Friday, April 24, 2020

Review: Beastie Boys Story

Image courtesy of Apple TV.
More than merely a jaunt down memory lane - although there's certainly some of that - Spike Jonze's "Beastie Boys Story" is an enjoyable, informative and more-sage-than-you'd-imagine concert film without an actual concert.

Shot at Kings Theater in Brooklyn and led by the band's two surviving members - Adam Horovitz (Ad-Rock) and Mike Diamond (Mike D); Adam Yauch (MCA) died of cancer in 2012 - the film chronicles the story of the group from a punk rock band in the early 1980s to a hip hop mega-group produced by Russell Simmons and Rick Rubin, both of whom Mike D and Ad-Rock appear to suggest exploited them.

One of the film's most surprisingly refreshing elements is that it often comes across as two older men looking back upon their youths with a bemused attitude, occasionally shaking their heads at their own foolishness and discussing the capacity for change. It's also a tribute to friendship and creative bonds, and at times emotionally explores the concept of the passage of time and the experience of loss.

I know, right? Not what you might expect from the Beastie Boys. Then again, as the film explores the peaks - the explosive popularity of "License to Ill" - and valleys - how unfair it is that the excellent "Paul's Boutique" flopped commercially - of the band's career, we get glimpses into how much more was going on under the surface in their music than the rowdy humor, antics and quirky videos for which they are often remembered.

It probably took a filmmaker of great caliber like Jonze - who directed some of the Beasties' most well-known videos, including "Sabotage" and "Sure Shot" - to aptly draw attention to these elements, although Horovitz and Diamond's storytelling ability, humor and pathos also make the film better than you'd expect from what basically amounts to two guys leading an audience through a series of video clips and nostalgic banter.

There's a great moment during the film when Diamond notes how he was proud to be Horovitz's friend following a magazine interview during which a reporter asked Horovitz how some music he'd written at that time about treating women with respect could be viewed as hypocritical, considering he was a member of a band previously known for frat-boy antics - although the band's hit "Fight for Your Right" was originally written as a parody of frat bros - and featured a large dick popping up during their stage performances. "I'd rather be a hypocrite than be the same person forever," Horovitz told the writer.
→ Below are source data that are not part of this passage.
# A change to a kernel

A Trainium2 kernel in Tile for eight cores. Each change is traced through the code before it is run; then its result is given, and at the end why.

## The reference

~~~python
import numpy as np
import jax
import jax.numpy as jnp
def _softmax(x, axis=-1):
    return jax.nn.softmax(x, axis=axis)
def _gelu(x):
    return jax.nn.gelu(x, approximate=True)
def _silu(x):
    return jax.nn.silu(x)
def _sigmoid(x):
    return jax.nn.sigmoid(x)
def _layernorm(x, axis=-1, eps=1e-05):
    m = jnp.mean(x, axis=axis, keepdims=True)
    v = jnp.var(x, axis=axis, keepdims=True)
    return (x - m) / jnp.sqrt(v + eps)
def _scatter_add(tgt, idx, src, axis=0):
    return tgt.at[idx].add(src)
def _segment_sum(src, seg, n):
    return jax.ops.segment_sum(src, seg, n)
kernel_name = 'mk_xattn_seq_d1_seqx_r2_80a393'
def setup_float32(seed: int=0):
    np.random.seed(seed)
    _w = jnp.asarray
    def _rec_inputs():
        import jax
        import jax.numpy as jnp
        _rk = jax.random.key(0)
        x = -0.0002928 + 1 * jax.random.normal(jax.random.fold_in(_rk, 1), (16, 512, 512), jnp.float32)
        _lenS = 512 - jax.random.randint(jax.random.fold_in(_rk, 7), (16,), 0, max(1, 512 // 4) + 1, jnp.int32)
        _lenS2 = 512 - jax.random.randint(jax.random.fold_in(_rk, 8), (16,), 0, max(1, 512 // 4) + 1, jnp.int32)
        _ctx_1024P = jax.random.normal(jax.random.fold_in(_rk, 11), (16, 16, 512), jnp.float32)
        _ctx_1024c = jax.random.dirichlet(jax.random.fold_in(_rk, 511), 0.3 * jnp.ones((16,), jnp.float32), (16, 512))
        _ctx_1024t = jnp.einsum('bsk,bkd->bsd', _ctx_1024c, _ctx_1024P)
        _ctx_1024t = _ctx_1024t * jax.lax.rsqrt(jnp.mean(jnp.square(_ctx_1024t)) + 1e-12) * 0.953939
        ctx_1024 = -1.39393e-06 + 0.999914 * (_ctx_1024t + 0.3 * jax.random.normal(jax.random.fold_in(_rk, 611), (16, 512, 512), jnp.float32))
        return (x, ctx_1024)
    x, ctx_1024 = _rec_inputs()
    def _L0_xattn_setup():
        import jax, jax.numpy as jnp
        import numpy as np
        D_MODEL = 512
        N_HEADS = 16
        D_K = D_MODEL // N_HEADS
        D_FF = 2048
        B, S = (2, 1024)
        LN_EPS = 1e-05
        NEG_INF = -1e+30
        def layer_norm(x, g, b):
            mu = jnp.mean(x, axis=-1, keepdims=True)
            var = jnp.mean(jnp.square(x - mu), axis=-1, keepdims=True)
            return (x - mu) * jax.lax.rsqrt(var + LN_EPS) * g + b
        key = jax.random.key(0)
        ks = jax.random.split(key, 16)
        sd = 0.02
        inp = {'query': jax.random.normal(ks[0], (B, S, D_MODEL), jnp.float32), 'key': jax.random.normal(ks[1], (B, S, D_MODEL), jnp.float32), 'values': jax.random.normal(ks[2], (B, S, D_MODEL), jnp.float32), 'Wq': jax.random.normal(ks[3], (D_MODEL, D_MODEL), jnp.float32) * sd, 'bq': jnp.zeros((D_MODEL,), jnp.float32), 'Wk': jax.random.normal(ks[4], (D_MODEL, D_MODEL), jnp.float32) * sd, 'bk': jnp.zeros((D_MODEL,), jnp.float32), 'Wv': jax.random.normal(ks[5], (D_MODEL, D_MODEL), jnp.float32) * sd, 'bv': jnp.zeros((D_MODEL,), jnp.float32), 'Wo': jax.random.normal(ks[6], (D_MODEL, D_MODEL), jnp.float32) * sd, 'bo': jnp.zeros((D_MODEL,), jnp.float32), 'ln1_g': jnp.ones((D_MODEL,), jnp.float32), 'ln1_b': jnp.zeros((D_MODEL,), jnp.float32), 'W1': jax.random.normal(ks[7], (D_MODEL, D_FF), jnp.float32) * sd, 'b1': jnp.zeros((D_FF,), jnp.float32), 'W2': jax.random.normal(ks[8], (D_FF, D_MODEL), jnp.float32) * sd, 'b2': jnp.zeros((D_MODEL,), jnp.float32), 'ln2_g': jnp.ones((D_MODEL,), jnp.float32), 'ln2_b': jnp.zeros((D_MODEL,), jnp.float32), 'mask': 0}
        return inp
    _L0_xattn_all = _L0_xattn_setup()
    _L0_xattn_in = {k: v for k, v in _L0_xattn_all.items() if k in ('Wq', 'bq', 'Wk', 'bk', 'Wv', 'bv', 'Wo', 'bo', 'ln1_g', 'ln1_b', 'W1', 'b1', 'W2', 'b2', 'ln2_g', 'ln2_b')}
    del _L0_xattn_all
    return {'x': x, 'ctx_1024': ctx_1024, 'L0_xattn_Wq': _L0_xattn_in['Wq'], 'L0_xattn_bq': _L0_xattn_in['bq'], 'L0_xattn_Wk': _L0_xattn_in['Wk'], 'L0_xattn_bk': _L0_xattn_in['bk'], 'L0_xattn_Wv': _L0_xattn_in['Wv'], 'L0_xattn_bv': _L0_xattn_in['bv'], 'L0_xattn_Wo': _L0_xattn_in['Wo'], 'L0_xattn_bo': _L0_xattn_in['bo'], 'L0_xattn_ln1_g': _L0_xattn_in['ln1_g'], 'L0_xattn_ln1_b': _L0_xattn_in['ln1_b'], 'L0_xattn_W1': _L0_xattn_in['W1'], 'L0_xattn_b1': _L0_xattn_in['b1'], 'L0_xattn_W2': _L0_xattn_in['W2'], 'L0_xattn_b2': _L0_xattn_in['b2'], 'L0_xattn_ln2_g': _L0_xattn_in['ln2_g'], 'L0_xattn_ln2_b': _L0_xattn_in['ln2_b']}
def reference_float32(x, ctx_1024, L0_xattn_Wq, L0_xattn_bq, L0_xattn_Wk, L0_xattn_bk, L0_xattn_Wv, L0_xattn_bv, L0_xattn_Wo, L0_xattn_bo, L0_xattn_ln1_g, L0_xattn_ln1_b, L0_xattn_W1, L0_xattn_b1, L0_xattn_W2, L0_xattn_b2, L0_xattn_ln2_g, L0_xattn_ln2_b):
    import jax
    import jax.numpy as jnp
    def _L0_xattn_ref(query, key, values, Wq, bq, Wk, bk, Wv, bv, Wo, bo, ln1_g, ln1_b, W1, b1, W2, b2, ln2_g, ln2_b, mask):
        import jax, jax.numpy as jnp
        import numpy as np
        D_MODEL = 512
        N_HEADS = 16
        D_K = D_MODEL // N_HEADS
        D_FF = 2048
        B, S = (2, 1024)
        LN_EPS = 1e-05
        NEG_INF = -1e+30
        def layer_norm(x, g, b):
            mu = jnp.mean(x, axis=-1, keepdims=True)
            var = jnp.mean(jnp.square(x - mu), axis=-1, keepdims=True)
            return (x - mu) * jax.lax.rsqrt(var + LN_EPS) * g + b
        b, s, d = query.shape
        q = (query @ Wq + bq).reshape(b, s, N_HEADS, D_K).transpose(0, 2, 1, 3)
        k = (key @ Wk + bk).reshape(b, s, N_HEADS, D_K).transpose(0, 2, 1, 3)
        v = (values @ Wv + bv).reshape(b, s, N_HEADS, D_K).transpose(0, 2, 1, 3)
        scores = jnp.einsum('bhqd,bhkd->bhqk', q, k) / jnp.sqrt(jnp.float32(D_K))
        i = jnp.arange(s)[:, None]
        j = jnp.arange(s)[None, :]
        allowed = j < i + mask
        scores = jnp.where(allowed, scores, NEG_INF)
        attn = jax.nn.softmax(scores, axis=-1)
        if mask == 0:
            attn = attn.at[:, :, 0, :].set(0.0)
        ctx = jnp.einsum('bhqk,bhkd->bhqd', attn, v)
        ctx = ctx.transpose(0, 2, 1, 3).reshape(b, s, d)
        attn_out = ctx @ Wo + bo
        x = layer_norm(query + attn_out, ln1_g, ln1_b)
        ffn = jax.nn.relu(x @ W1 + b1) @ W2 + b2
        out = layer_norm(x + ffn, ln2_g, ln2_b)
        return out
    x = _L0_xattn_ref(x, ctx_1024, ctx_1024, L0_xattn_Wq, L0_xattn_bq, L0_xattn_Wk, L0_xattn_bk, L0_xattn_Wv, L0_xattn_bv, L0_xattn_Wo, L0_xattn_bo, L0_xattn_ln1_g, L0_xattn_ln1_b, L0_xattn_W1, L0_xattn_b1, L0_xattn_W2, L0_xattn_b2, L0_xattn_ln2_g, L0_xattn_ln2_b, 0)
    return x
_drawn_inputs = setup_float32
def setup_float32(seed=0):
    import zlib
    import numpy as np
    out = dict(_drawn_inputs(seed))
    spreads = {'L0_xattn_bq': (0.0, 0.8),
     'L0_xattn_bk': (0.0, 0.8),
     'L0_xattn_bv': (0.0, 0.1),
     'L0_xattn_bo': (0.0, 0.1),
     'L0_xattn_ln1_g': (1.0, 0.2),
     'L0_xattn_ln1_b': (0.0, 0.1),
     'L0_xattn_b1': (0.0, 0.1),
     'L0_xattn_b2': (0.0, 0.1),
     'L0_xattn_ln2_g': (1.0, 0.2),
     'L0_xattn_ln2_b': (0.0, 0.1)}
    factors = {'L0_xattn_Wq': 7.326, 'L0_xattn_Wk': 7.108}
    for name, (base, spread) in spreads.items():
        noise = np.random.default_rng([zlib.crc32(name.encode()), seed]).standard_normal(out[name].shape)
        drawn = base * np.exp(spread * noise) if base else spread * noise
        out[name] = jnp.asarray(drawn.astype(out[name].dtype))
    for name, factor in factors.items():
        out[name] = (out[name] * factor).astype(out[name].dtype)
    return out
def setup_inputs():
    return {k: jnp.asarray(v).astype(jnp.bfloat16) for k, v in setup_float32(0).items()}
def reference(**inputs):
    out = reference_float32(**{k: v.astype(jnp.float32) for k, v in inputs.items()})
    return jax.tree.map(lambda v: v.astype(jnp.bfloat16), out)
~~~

And that's what's at the heart of "Beastie Boys Story," a live, two-person monologue with video clips about how people change over time - in this case, for the better - and how art and friendship can bind people together for a lifetime. I found myself laughing, always interested - especially about touring with Run DMC - and even moved by the film. It's well worth a watch, regardless of whether one's a fan of the band.

Tuesday, April 14, 2020

Review: Tigertail

Image courtesy of Netflix.
Alan Yang's "Tigertail" is all at once a captivating immigration tale coupled with a moving story about intergenerational disconnect and a wistful tale of lost loves and lost time. It manages to cram all of this into a brief 91 minutes, and while the picture might feel as if a large part of its story were left on the cutting room floor, its short running time simultaneously drives home the concept that time - especially those times in our lives that count most - are fleeting.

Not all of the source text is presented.